- _Instructions for the task_
Please transcribe the data that follows exactly, from its first line through the line that contains "## What was changed".

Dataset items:
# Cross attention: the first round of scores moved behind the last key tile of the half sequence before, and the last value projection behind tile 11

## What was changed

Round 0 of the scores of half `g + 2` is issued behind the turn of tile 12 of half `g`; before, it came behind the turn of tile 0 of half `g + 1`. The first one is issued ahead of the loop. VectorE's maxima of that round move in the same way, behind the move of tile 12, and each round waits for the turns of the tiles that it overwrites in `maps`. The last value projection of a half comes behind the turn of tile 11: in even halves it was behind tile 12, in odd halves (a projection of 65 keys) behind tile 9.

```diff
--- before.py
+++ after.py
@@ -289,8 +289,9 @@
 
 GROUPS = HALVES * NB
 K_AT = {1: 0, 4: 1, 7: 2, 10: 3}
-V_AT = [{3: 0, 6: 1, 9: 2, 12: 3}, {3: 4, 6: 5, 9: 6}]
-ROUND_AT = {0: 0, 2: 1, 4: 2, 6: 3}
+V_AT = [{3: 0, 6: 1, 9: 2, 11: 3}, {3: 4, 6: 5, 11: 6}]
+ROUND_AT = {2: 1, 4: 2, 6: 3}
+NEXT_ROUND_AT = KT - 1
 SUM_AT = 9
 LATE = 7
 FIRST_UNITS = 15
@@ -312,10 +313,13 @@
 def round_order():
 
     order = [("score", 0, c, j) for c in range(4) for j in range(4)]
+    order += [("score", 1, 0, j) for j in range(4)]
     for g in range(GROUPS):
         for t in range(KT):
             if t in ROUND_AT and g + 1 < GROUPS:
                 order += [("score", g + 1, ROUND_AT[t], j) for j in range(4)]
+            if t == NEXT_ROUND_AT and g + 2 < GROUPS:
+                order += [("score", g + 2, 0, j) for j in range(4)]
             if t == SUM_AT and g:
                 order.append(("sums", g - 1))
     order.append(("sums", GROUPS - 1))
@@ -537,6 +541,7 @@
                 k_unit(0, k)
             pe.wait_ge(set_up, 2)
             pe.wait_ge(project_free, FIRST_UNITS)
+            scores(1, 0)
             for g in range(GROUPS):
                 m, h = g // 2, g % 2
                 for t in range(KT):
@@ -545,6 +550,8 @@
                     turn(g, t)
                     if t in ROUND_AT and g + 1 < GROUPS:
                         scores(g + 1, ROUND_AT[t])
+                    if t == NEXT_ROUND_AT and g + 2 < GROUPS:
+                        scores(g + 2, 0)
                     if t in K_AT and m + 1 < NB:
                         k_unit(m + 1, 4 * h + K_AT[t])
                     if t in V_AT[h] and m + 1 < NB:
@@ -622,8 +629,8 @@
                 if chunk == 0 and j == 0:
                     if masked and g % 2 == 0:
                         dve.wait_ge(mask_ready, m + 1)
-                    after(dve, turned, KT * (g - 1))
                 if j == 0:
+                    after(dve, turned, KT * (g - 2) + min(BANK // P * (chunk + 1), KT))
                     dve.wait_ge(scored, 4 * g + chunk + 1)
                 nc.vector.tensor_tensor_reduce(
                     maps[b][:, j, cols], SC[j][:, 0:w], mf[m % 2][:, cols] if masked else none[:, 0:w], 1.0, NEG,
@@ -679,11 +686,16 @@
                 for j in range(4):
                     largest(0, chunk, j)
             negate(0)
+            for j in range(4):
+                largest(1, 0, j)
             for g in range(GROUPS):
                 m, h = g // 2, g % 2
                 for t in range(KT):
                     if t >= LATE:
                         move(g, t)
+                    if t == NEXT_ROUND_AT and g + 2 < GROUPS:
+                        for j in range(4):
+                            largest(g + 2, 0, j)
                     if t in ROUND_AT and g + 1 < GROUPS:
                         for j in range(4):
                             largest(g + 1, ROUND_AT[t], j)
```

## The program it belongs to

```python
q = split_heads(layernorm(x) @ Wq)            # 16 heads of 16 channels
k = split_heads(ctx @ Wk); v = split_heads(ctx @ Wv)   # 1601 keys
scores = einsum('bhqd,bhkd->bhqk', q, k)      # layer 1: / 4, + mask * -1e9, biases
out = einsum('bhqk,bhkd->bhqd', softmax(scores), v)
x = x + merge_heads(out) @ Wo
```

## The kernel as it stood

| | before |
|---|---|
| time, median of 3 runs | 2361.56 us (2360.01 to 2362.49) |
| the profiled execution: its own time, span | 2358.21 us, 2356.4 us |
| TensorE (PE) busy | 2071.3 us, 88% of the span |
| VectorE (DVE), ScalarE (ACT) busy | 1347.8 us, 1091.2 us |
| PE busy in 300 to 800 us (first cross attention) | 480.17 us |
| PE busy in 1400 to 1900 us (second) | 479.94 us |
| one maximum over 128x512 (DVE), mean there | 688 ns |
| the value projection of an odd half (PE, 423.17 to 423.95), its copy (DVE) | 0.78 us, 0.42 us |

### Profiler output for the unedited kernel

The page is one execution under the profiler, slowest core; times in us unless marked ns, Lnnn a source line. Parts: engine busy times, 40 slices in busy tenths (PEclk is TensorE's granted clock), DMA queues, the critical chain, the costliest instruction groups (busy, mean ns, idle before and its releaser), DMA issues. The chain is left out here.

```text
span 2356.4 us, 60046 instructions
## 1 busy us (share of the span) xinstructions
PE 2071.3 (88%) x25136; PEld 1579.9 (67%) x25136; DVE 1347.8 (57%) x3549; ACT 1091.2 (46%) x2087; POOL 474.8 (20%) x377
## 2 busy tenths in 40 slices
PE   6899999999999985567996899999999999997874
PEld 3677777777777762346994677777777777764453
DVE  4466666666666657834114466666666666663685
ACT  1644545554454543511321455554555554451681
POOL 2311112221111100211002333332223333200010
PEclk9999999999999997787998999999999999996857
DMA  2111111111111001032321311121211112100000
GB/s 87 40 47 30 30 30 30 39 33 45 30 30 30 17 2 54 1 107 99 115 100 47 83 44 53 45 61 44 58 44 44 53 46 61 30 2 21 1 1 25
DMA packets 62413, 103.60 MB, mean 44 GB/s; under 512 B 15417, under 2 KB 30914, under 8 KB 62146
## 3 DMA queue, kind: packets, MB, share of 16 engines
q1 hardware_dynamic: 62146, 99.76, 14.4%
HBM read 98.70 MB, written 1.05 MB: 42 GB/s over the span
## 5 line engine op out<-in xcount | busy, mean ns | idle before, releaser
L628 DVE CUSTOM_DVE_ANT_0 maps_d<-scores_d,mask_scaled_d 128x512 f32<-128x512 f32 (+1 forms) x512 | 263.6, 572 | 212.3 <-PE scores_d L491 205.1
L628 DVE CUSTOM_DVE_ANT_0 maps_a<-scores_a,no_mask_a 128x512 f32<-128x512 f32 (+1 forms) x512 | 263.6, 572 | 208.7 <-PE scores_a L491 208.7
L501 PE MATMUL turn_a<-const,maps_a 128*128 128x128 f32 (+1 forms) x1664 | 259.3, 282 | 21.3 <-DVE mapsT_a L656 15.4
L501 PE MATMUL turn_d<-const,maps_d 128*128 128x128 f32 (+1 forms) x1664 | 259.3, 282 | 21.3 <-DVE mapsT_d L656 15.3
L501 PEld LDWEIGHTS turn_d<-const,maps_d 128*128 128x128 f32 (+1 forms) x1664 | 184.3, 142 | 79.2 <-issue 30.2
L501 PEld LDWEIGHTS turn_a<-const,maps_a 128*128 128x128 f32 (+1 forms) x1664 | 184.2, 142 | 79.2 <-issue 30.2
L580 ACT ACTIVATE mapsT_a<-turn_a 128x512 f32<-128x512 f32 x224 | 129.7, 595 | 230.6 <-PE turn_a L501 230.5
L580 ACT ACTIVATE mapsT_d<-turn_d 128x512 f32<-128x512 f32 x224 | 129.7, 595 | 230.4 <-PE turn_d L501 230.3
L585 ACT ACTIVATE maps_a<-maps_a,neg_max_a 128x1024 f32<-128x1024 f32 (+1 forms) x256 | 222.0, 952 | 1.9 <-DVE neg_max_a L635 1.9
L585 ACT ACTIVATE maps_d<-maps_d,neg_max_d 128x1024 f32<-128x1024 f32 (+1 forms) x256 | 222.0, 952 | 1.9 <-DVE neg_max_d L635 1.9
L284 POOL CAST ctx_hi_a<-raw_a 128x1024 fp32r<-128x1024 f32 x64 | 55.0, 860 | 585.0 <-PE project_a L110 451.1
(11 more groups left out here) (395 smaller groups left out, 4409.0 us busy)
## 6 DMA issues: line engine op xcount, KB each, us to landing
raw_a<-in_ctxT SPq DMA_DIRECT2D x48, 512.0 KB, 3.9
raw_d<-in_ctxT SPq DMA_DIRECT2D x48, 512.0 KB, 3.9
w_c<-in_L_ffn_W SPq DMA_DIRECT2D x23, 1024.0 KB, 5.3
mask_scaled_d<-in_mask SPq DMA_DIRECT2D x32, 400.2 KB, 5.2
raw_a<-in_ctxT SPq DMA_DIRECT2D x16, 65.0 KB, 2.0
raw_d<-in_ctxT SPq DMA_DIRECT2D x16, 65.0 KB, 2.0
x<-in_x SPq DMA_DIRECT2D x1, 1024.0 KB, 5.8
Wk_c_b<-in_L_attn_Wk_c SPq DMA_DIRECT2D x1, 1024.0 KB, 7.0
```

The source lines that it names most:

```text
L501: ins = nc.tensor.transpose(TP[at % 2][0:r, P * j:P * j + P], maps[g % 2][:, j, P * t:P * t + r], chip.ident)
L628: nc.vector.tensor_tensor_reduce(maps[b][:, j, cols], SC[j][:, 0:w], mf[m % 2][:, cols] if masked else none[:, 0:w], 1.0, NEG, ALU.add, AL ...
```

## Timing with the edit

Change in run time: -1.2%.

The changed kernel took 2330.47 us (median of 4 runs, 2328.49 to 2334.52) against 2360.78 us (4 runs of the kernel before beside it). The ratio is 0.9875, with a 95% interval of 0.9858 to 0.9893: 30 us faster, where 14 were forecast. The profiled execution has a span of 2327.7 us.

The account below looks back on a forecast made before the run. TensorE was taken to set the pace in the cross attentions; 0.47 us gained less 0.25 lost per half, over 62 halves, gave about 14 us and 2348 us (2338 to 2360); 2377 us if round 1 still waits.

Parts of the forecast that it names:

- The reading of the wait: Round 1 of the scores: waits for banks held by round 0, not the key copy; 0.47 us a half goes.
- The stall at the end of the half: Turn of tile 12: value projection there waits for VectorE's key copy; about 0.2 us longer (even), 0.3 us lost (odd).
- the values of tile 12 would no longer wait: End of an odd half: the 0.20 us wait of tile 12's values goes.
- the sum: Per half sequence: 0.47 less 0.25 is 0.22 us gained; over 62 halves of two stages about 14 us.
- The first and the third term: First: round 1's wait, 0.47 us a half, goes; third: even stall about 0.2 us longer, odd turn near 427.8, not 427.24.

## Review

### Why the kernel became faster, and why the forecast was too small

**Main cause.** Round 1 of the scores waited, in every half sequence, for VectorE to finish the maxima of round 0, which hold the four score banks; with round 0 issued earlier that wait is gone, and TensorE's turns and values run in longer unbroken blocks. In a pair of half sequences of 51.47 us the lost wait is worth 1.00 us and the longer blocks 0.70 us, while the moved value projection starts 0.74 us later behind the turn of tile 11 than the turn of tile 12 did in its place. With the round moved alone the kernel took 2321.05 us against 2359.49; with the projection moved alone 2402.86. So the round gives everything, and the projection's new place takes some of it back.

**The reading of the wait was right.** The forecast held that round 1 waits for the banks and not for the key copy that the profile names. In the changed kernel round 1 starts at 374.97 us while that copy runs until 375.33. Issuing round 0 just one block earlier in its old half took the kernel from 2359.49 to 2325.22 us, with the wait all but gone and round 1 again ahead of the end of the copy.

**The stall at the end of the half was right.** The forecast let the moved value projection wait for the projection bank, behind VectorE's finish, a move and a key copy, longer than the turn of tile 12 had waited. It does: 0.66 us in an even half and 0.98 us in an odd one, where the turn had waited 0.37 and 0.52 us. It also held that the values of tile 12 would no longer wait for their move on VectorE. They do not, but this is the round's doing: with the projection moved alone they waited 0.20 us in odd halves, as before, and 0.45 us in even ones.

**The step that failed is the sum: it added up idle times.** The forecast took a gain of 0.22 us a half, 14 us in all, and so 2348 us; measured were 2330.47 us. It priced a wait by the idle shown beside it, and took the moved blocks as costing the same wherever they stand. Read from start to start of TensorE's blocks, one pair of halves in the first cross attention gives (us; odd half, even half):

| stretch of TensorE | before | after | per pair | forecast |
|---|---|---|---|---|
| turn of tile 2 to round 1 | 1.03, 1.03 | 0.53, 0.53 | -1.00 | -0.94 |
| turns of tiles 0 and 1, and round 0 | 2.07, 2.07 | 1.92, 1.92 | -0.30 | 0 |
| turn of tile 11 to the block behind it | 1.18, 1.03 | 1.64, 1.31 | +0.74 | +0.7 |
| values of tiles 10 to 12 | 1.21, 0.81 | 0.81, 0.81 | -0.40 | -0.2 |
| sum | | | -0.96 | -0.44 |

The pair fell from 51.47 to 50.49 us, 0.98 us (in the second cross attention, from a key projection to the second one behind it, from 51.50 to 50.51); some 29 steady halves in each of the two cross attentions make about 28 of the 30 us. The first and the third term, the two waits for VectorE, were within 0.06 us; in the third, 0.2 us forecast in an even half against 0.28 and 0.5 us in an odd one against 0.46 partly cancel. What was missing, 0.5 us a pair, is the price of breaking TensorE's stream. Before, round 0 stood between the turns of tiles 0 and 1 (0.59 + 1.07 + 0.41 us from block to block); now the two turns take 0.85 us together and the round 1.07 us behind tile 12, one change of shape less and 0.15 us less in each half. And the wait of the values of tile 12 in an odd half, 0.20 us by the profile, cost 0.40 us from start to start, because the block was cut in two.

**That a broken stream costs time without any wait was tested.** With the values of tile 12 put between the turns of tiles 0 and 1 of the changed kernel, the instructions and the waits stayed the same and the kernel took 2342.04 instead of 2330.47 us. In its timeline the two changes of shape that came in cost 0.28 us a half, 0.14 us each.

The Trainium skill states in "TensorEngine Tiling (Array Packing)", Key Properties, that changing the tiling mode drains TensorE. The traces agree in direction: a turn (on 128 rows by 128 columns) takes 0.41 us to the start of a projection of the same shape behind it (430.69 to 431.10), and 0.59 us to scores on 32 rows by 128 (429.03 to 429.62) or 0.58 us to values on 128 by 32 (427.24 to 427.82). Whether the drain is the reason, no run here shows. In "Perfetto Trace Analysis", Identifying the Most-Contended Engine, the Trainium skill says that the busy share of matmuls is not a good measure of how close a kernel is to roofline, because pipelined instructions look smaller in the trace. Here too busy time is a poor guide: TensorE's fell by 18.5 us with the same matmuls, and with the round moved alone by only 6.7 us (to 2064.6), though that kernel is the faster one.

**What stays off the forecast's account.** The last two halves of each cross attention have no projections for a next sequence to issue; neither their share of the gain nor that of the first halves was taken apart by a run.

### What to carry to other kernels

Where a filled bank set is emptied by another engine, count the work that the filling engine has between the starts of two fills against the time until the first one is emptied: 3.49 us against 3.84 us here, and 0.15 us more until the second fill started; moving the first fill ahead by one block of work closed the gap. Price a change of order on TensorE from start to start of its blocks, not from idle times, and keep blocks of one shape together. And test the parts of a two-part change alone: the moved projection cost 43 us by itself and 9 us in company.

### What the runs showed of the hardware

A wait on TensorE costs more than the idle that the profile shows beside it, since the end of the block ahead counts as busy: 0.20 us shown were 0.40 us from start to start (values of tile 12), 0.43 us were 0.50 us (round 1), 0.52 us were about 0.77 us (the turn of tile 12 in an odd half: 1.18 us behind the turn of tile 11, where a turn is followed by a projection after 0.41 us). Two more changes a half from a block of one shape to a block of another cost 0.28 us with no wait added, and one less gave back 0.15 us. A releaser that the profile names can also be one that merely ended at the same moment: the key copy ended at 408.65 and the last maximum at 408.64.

- _Answer for this exercise_
# Cross attention: the first round of scores moved behind the last key tile of the half sequence before, and the last value projection behind tile 11

## What was changed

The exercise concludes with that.